Eine Vorsorgelücke ist die Differenz zwischen dem erwarteten Einkommen im Alter und dem Betrag, den Sie zur Erhaltung Ihres Lebensstandards brauchen. Sie entsteht meist durch Erwerbsunterbrüche, Teilzeit, Scheidung, eine späte Einreise in die Schweiz oder einen Vorbezug für Wohneigentum. Ihr Vorsorgeausweis erlaubt eine erste Einschätzung.

Können Selbständige in die 2. Säule einzahlen?
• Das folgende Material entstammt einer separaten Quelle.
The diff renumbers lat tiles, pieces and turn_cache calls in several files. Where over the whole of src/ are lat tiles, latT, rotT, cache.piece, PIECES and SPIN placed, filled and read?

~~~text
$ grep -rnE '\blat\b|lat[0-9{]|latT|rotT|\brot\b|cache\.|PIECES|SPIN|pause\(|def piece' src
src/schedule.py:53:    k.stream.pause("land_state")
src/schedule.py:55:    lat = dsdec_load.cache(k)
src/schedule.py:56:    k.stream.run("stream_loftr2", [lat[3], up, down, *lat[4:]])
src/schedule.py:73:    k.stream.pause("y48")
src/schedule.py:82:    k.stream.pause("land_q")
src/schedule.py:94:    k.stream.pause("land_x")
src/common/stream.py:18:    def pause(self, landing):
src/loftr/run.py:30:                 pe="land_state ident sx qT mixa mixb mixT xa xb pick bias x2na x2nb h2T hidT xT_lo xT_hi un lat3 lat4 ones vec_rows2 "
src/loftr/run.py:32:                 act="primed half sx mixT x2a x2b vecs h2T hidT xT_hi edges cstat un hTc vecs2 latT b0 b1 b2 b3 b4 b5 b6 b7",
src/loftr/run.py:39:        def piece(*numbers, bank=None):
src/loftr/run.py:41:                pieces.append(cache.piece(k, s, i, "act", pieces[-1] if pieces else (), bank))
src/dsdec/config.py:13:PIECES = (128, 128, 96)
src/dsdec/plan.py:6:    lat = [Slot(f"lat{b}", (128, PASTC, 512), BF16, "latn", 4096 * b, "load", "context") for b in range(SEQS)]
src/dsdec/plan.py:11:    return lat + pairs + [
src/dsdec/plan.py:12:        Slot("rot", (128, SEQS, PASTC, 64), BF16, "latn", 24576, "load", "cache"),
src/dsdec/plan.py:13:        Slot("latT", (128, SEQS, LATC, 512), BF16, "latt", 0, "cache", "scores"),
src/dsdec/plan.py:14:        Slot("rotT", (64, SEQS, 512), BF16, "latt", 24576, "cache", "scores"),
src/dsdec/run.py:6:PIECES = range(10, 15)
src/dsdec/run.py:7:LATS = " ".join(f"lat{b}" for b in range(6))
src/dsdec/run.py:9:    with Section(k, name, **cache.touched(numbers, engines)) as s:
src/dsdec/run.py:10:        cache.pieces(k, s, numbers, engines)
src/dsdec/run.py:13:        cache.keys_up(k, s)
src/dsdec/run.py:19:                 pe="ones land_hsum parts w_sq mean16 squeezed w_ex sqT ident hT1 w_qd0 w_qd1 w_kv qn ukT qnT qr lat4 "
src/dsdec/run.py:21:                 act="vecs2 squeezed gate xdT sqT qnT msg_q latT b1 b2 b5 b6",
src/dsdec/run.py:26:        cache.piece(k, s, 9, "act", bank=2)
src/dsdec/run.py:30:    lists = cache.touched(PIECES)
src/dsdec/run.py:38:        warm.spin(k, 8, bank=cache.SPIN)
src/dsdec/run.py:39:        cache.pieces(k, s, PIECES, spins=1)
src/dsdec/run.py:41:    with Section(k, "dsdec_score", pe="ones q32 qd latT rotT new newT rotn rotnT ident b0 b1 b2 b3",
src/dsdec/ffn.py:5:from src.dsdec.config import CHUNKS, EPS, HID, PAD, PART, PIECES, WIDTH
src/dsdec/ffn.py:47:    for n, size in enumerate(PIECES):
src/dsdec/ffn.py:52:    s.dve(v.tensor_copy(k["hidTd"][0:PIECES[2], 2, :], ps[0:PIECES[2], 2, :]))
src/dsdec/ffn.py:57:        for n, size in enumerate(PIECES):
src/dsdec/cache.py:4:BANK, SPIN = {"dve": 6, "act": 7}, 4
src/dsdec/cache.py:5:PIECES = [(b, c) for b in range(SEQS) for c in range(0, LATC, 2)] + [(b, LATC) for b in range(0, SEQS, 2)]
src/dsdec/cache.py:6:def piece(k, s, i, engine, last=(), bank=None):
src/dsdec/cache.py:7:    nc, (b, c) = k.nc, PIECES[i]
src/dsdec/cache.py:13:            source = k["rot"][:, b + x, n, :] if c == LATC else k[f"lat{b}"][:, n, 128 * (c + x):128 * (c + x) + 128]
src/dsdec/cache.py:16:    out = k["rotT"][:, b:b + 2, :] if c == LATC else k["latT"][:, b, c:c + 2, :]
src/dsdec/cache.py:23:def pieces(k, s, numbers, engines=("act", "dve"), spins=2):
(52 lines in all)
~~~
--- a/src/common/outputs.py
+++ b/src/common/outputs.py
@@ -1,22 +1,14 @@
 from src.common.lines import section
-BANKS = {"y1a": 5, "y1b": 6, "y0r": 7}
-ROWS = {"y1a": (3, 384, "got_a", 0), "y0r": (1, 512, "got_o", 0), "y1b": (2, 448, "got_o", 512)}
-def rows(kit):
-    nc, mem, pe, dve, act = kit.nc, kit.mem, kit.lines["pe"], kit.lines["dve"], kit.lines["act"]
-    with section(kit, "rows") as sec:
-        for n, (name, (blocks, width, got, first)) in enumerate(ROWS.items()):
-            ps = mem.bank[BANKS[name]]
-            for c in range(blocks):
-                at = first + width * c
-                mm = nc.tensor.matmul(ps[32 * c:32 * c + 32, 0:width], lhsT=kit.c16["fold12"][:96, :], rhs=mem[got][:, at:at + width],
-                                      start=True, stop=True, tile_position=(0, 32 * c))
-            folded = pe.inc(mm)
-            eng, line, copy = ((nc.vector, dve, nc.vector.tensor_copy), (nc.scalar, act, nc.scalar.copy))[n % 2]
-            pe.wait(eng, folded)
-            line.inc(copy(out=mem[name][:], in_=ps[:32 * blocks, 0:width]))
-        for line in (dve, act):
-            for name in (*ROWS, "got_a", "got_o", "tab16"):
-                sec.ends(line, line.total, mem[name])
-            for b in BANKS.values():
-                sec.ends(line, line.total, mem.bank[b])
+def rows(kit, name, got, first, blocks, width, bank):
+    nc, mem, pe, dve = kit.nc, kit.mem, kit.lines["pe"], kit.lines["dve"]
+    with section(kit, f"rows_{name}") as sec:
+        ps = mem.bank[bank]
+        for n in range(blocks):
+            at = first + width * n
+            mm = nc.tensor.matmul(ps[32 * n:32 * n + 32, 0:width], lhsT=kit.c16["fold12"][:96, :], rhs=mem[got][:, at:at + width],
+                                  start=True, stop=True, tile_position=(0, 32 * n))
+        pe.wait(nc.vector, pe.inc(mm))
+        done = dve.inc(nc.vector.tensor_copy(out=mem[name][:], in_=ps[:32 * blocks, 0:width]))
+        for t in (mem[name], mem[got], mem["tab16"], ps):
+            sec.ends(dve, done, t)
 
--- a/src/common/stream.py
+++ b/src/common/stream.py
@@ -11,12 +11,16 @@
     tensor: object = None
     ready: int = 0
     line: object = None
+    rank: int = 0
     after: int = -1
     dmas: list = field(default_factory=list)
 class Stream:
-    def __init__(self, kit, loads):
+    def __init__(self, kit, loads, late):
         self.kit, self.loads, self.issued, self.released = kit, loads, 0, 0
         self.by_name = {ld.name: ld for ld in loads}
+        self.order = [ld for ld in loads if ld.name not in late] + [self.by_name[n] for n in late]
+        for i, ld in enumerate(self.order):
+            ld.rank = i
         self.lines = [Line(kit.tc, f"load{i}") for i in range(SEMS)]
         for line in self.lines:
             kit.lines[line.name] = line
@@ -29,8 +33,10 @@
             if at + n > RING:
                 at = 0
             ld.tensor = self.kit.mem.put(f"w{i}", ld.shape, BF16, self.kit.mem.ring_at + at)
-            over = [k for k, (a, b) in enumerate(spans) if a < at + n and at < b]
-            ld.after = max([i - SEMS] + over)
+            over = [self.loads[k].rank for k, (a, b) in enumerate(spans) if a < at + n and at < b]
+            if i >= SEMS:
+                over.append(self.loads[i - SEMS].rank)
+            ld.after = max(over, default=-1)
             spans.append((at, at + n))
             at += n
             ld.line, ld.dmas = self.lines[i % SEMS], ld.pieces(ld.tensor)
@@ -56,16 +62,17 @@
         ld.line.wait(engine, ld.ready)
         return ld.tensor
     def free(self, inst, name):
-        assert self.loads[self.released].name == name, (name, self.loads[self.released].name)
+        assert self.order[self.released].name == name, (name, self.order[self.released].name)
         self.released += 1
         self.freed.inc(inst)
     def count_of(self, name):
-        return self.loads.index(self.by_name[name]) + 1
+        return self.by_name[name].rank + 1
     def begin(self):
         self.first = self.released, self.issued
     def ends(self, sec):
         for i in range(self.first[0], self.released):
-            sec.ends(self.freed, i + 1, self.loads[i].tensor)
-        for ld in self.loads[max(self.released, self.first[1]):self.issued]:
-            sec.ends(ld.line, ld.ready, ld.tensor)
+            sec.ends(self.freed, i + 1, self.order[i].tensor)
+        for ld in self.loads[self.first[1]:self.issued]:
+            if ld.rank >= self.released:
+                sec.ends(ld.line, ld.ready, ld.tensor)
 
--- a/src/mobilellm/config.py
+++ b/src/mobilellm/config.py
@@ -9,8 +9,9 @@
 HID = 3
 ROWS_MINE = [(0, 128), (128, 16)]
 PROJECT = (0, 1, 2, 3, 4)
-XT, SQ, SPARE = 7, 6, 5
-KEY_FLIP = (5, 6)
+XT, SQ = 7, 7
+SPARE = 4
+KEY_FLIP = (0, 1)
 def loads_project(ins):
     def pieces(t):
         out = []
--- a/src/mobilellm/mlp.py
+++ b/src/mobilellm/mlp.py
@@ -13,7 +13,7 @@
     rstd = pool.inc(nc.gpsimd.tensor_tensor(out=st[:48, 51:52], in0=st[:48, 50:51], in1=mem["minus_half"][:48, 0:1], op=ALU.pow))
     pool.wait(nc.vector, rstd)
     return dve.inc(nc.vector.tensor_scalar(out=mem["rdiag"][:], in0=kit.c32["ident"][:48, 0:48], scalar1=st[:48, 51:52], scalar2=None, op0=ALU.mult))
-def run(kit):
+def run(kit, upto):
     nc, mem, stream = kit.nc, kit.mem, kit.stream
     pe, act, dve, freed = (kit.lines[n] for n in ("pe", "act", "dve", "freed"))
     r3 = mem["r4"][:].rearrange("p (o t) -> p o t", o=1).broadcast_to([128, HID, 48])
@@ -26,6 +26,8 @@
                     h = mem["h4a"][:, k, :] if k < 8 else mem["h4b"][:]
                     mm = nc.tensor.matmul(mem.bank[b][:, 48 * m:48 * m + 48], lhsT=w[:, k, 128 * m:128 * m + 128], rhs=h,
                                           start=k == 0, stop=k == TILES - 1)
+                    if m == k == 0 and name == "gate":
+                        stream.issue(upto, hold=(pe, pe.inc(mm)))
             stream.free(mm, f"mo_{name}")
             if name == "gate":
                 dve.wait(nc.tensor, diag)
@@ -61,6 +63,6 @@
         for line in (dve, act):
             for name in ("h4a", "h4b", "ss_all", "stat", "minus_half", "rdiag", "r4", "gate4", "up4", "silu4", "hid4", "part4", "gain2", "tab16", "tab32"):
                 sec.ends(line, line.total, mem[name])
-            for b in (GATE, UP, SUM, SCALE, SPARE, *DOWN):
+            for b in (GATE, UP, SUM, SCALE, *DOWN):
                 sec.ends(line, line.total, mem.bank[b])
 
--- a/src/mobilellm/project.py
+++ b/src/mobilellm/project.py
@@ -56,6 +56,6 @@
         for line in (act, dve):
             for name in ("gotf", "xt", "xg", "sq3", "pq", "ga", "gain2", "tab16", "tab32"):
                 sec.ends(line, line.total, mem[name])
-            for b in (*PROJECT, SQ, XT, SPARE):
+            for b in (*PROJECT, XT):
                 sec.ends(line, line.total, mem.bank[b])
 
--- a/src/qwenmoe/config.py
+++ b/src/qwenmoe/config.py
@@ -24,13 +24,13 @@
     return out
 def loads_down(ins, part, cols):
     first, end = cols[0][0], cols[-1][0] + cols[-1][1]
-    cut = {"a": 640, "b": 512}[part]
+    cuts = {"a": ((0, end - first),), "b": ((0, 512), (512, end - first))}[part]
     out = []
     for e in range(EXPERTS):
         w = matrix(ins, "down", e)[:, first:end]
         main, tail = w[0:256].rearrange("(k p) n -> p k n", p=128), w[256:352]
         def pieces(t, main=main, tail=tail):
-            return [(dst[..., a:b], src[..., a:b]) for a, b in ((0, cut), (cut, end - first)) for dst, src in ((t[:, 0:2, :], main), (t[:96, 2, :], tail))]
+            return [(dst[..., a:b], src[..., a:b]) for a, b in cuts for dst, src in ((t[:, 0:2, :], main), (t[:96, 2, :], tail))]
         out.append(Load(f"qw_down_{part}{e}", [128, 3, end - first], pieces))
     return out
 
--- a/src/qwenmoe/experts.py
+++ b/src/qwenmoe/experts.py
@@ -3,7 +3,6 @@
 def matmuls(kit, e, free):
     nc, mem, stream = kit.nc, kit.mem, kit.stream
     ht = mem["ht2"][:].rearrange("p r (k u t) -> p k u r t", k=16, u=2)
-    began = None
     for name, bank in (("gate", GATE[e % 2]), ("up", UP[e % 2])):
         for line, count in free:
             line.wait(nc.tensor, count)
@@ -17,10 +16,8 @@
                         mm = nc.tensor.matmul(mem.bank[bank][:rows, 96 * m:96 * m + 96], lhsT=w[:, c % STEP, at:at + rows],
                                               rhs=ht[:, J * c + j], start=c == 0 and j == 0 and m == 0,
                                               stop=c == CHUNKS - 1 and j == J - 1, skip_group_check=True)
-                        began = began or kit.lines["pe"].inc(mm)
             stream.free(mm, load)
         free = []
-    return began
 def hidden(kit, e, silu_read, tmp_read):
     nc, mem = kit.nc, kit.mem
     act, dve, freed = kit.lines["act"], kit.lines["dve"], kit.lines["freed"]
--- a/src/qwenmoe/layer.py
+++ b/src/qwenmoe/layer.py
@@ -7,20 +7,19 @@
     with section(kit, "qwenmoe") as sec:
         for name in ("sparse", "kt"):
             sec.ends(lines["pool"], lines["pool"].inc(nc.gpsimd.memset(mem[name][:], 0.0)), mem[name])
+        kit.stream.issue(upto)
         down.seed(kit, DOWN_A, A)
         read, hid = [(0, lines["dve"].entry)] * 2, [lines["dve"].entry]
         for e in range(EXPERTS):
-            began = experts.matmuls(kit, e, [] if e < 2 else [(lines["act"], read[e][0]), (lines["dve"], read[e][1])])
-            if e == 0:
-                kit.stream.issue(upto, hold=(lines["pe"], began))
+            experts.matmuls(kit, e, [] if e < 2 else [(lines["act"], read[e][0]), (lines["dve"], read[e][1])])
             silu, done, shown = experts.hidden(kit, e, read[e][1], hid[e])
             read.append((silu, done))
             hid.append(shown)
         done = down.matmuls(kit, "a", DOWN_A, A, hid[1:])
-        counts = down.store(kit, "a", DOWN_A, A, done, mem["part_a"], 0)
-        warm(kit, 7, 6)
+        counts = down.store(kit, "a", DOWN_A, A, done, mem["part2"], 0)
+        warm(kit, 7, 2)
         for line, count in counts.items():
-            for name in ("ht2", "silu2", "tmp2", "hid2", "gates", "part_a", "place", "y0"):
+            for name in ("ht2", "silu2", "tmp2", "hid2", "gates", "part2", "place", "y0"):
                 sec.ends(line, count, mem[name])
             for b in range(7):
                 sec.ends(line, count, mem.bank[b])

Ja. Für Selbständigerwerbende ist der Anschluss nicht obligatorisch, aber möglich — etwa über die Vorsorgeeinrichtung des Berufsverbands oder eine Sammelstiftung. Ohne 2. Säule steigt die abzugsfähige Grenze der Säule 3a auf 20 % des Netto-Erwerbseinkommens, höchstens CHF 36'288 (Werte 2026), gegenüber CHF 7'258 für Angestellte mit Pensionskasse.

Rente oder Kapital bei der Pensionierung?

Das hängt von Ihrer Situation ab: Sicherheitsbedürfnis, Gesundheit, weitere Einkünfte und der Wunsch, Vermögen zu vererben. Die Rente sichert ein lebenslang garantiertes Einkommen, wird aber voll als Einkommen besteuert. Das Kapital ist vererbbar und wird einmalig zu einem reduzierten Satz besteuert, verlangt jedoch eigene Verwaltung. Beachten Sie die Anmeldefrist — je nach Reglement bis zu drei Jahre vor der Pensionierung.